**Action item**.
The stretch wanted below opens at the line containing "- **The other" and closes at the line containing "- **Experts: 6". Please return it exactly, with no other lines.

[Items from a data source]
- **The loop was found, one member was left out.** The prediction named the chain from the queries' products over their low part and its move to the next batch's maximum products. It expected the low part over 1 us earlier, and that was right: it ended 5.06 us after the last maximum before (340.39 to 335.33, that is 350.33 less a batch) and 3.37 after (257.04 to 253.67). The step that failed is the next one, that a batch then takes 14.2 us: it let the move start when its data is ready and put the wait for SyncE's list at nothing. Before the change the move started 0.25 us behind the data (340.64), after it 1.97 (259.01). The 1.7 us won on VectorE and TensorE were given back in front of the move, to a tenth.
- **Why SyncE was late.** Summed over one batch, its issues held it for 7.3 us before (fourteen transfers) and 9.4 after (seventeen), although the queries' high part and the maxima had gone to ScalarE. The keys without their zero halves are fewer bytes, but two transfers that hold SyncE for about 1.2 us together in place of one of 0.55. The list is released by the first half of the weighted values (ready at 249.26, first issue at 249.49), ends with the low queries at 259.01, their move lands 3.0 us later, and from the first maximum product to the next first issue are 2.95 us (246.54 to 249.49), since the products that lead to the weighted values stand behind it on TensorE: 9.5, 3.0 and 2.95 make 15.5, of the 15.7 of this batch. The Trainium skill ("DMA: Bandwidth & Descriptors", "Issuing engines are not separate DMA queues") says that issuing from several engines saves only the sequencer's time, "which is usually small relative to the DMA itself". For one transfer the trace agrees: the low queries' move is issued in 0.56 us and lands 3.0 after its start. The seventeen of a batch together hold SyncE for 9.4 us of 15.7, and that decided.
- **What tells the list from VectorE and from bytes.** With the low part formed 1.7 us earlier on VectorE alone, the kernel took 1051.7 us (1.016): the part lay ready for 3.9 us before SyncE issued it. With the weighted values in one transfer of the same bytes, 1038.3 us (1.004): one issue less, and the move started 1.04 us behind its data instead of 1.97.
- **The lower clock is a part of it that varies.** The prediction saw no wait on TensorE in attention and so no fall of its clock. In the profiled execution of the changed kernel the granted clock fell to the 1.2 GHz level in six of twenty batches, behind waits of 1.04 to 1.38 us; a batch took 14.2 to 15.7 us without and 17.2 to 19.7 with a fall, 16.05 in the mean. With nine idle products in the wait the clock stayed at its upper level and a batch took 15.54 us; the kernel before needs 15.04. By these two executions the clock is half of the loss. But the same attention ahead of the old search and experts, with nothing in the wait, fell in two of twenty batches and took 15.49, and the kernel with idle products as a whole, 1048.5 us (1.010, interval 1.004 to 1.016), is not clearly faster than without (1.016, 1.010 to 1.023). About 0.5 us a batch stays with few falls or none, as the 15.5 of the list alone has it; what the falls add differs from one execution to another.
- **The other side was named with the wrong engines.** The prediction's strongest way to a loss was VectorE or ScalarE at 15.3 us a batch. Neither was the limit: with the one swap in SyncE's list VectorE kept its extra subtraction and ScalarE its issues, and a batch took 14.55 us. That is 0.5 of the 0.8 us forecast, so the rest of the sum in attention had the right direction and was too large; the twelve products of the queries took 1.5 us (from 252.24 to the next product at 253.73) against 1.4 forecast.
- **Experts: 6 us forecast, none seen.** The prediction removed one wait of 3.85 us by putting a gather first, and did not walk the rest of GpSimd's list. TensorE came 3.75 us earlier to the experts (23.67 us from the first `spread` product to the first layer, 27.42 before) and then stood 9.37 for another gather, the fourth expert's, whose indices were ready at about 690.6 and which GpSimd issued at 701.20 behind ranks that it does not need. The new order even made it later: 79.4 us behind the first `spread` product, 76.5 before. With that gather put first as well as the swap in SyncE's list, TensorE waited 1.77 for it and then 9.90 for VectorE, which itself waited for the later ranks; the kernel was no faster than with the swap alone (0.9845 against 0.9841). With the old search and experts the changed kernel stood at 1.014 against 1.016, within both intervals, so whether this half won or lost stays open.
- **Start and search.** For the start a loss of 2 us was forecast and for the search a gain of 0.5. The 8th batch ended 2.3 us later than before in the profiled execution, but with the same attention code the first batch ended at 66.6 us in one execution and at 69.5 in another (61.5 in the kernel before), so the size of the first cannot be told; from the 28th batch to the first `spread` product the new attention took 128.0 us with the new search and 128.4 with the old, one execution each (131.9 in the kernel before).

...

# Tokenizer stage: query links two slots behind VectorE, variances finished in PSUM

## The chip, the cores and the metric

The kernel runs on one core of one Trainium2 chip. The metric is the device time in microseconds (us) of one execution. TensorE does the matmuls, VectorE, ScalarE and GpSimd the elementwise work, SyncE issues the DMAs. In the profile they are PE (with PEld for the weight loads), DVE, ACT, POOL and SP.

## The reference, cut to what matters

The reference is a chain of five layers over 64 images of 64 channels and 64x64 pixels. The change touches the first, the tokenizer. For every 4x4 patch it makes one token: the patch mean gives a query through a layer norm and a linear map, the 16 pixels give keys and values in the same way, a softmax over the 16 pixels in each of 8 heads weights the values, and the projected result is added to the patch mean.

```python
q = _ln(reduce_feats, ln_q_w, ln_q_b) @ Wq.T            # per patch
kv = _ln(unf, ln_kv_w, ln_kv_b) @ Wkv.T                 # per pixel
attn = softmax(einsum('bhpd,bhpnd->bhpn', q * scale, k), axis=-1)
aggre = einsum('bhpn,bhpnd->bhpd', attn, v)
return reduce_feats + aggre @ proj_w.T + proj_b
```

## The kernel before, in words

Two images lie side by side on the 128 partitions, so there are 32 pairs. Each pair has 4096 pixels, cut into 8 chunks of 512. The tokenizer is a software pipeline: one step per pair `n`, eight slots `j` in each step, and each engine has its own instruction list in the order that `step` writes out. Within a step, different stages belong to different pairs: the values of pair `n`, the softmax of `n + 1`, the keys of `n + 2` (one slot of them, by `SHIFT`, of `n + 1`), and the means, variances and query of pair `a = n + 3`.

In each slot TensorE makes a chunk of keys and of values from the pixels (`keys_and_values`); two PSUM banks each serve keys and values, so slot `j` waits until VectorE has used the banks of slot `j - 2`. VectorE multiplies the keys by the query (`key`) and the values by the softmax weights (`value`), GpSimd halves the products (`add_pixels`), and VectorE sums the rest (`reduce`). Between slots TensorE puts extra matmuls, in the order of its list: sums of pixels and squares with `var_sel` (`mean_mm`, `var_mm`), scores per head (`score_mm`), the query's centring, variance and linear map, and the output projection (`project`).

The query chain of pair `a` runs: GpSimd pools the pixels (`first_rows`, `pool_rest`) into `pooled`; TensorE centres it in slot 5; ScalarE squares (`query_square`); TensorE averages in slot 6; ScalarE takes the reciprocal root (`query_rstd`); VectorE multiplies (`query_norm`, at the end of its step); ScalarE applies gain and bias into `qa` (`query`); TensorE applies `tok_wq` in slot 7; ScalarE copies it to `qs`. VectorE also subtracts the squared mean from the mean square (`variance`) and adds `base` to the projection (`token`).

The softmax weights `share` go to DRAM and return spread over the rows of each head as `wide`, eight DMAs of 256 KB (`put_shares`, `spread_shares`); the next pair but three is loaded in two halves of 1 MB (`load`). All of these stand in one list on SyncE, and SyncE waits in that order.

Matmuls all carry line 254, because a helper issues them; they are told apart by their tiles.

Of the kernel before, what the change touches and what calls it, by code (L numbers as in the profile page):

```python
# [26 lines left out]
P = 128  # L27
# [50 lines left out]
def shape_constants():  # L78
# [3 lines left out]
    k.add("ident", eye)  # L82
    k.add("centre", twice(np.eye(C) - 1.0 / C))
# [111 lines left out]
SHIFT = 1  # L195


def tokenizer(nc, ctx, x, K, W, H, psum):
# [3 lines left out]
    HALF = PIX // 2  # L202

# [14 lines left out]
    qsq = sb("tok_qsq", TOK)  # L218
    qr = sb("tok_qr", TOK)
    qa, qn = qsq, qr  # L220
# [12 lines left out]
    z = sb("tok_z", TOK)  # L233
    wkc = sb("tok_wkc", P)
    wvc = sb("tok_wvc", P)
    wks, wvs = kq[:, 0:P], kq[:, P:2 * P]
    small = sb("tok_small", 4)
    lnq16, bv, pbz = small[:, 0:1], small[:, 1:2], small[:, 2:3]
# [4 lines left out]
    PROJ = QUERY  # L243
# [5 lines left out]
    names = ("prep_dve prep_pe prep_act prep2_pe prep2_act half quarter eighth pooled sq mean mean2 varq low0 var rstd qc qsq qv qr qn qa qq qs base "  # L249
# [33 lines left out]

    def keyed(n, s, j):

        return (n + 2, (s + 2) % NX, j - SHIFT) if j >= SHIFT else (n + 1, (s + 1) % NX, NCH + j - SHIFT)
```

**Written answer**.
- **The other side was named with the wrong engines.** The prediction's strongest way to a loss was VectorE or ScalarE at 15.3 us a batch. Neither was the limit: with the one swap in SyncE's list VectorE kept its extra subtraction and ScalarE its issues, and a batch took 14.55 us. That is 0.5 of the 0.8 us forecast, so the rest of the sum in attention had the right direction and was too large; the twelve products of the queries took 1.5 us (from 252.24 to the next product at 253.73) against 1.4 forecast.
- **Experts: 6 us forecast, none seen.** The prediction removed one wait of 3.85 us by putting a gather first, and did not walk the rest of GpSimd's list. TensorE came 3.75 us earlier to the experts (23.67 us from the first `spread` product to the first layer, 27.42 before) and then stood 9.37 for another gather, the fourth expert's, whose indices were ready at about 690.6 and which GpSimd issued at 701.20 behind ranks that it does not need. The new order even made it later: 79.4 us behind the first `spread` product, 76.5 before. With that gather put first as well as the swap in SyncE's list, TensorE waited 1.77 for it and then 9.90 for VectorE, which itself waited for the later ranks; the kernel was no faster than with the swap alone (0.9845 against 0.9841). With the old search and experts the changed kernel stood at 1.014 against 1.016, within both intervals, so whether this half won or lost stays open.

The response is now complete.